Bienvenidos a la II Edición de la sección Cuéntame un cuento, donde vosotros sois los protagonistas. Cada domingo publicaremos un relato que seleccionaré de entre todos los que me enviéis a webchicasombra@gmail.com. El género es libre, y la extensión un máximo de 3000 palabras.
Hoy os dejo con Doña Clotilde, de Noa De La Croix.
Doña Clotilde solía pasar las asfixiantes tardes de agosto recluida en su casa, dormitando en su sofá, medio viendo alguna telenovela. Afuera, las calles vacías del pueblo manchego ardían resplandecientes, como incendiadas por el implacable sol. La época estival en la localidad albaceteña de Jorquera se extiende de marzo a diciembre. El intenso calor seco agosta las tierras, haciendo imposible la vida. Los escasos tres meses de invierno se podrían resumir en una helada gris.
En consonancia con el despiadado clima, sus gentes también son duras y solitarias; acostumbrados a vivir en su elegido cautiverio.
Clotilde, durante todo el verano dejaba las persianas echadas para aislarse, en lo posible, del fuego del exterior. Como una noche interminable. Desde que falleciera su esposo, hace ya tantos años que ni sabría contarlos, vivía sola con la única compañía de su televisor y alguna breve conversación en la tiendita de Julia. Conversaciones fútiles que no le agradaban, por lo que, desde hacía años, decidió encargar la compra para que se la entregaran directamente en su domicilio. El marido de Julia, todos los viernes por la tarde, acudía con su furgoneta a entregarle el pedido. Con él cruzaba apenas dos palabras y solía dejarle un euro o dos de propina. Por la molestia. El hombre aceptaba la moneda sin agradecimiento alguno, desdeñándola en silencio, despreciando el gesto con la falsa creencia de que merecía más. Antes, cuando salía para realizar sus compras, todo eran cuchicheos, chismes y maledicencia. A la gente le gusta meterse donde no le llaman. Siempre andaban con el runrún. Su difunto esposo, que en paz descanse, era una persona pudiente; a la sazón el más rico del pueblo. Desde el principio hubo habladurías malsanas. Que si se casó por interés, que si le engañó diciéndole que estaba encinta. Clotilde y Alfonso se casaron en primavera y el pobre hombre, tan joven y apuesto como era, ni siquiera llegó a las navidades. Aquel 21 de diciembre, las fúnebres campanadas silenciaron Junquera, y un manto de susurros recorrió la pequeña localidad. Un hombre sano y recio decían, no cabe en la cabeza de nadie que pueda morir así, tan de repente. En aquel entonces no se hacían autopsias ni se investigaba todo milimétricamente como ahora. Tan solo se decía que así lo había querido Dios. Se velaba una noche entera al finado y, al alba, todos los habitantes del pueblo lo recorrían detrás del coche fúnebre hasta el cementerio y punto.
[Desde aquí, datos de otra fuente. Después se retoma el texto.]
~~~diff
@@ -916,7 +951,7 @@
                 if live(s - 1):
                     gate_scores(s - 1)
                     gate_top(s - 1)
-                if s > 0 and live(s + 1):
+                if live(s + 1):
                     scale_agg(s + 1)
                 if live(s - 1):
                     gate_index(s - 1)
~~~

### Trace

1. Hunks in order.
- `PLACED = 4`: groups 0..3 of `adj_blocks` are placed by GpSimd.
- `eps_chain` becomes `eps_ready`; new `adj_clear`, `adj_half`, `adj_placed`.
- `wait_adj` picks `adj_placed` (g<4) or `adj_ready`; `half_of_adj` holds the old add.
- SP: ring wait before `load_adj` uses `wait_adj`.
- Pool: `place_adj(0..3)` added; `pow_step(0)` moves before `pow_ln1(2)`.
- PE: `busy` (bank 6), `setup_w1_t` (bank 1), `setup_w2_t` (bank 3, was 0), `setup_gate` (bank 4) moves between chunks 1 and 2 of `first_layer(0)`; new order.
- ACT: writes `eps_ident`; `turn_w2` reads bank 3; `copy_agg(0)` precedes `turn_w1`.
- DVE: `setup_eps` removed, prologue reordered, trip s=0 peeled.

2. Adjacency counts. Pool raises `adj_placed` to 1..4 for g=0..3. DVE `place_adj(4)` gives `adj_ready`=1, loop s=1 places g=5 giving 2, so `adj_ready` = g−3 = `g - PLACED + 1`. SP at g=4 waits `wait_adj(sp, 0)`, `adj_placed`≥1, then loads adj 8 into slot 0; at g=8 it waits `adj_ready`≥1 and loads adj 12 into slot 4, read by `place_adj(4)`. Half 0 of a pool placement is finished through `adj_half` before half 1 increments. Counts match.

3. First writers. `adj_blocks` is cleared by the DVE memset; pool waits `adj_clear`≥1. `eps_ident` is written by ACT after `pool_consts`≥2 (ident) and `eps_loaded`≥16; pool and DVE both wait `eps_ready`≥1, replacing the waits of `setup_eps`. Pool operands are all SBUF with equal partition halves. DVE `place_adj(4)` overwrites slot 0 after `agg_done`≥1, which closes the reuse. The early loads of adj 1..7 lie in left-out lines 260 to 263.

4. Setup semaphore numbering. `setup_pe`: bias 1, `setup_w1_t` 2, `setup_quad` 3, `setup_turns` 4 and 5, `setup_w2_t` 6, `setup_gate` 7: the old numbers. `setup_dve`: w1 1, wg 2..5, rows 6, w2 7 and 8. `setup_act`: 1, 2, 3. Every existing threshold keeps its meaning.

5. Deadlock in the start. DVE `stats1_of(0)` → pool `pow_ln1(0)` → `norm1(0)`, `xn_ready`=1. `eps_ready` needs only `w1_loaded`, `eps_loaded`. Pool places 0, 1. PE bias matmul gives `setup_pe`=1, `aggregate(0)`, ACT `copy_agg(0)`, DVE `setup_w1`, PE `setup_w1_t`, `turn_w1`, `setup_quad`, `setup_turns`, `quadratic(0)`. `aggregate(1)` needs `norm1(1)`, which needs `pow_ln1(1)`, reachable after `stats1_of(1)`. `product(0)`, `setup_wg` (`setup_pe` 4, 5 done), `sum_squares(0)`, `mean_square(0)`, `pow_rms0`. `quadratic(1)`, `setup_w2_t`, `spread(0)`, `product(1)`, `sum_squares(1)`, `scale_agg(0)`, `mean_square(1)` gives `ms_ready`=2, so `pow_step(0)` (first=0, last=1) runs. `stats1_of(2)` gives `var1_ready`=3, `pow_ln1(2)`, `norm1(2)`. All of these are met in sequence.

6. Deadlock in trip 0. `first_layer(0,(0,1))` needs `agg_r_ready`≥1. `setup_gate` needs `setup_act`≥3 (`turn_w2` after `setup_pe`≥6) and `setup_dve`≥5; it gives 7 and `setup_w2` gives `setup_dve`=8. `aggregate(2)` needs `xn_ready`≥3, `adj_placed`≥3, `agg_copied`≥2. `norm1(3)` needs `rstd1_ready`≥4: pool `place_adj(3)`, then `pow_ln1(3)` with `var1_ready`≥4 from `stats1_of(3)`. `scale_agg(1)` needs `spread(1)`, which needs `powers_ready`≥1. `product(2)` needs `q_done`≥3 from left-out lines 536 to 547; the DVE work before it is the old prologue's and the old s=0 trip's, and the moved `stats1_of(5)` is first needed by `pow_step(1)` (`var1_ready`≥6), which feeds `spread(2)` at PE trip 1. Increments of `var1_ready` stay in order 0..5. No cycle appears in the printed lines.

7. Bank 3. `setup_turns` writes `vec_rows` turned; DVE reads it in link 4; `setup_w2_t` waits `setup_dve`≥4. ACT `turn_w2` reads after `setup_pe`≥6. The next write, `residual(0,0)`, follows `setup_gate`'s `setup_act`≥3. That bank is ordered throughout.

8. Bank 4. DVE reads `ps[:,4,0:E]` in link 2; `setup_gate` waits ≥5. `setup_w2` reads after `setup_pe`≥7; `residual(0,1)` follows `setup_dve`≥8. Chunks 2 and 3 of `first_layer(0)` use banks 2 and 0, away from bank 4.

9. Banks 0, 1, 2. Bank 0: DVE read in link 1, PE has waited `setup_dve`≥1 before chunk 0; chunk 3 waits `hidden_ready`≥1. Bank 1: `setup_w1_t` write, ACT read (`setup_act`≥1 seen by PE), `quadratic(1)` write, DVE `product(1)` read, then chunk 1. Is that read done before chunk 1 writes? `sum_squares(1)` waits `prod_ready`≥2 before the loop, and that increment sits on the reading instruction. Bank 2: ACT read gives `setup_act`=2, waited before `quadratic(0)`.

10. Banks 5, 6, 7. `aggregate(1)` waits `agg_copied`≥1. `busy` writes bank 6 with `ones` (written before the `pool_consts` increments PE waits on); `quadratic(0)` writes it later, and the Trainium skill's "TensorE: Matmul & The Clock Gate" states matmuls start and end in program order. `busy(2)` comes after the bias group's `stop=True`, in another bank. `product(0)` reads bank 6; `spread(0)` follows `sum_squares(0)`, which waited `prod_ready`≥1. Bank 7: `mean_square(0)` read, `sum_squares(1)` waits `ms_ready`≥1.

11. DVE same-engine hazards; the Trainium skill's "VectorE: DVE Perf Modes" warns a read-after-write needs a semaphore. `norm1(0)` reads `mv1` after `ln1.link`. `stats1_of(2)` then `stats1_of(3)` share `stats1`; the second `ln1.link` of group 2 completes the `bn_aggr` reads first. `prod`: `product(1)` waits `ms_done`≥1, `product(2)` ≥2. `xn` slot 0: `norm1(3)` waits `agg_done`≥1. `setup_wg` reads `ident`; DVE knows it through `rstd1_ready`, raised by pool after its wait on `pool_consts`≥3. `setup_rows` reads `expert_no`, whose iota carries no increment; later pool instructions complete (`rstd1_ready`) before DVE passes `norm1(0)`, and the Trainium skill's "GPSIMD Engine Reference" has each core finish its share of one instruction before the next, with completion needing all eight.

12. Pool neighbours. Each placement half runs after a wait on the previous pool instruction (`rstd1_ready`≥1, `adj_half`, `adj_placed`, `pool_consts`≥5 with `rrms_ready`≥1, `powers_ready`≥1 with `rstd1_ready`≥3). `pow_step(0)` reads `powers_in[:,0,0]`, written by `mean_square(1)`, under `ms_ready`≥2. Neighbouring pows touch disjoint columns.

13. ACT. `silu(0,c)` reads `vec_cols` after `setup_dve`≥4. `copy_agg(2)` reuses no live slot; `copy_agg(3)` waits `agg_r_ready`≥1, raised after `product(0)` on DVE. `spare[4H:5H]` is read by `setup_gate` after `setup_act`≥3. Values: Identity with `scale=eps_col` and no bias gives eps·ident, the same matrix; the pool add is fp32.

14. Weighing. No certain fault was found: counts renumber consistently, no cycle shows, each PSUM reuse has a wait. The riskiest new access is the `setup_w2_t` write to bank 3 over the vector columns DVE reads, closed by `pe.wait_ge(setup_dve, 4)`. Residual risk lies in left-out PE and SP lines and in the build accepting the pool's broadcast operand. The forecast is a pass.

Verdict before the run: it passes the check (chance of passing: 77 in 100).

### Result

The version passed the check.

Tras enviudar tan prematura e inesperadamente, Clotilde se aisló aún más; no salía para casi nada de casa, que era la más llamativa del pueblo. Grande, distinguida, más alta que las de alrededor y cercada por un enrejado negro que culminaba en agujas. El tejado se disponía a dos aguas, como en las villas, no el techado plano de las casas de labor. Su esposo así la encargó antes de su boda, para diferenciarse del resto. Esa distinción que en un principio le satisfacía, se había convertido a la postre en un dedo acusador. Doña Clotilde era una vieja triste y solitaria a la que todo el mundo se creía con derecho a juzgar. Hasta despreciaban las propinas que daba. Esa es la casa de la vieja avara, decían. La casa de la vieja que había acabado con la vida de su joven esposo. Una bruja mezquina y codiciosa. ¿Qué iban a saber ellos…?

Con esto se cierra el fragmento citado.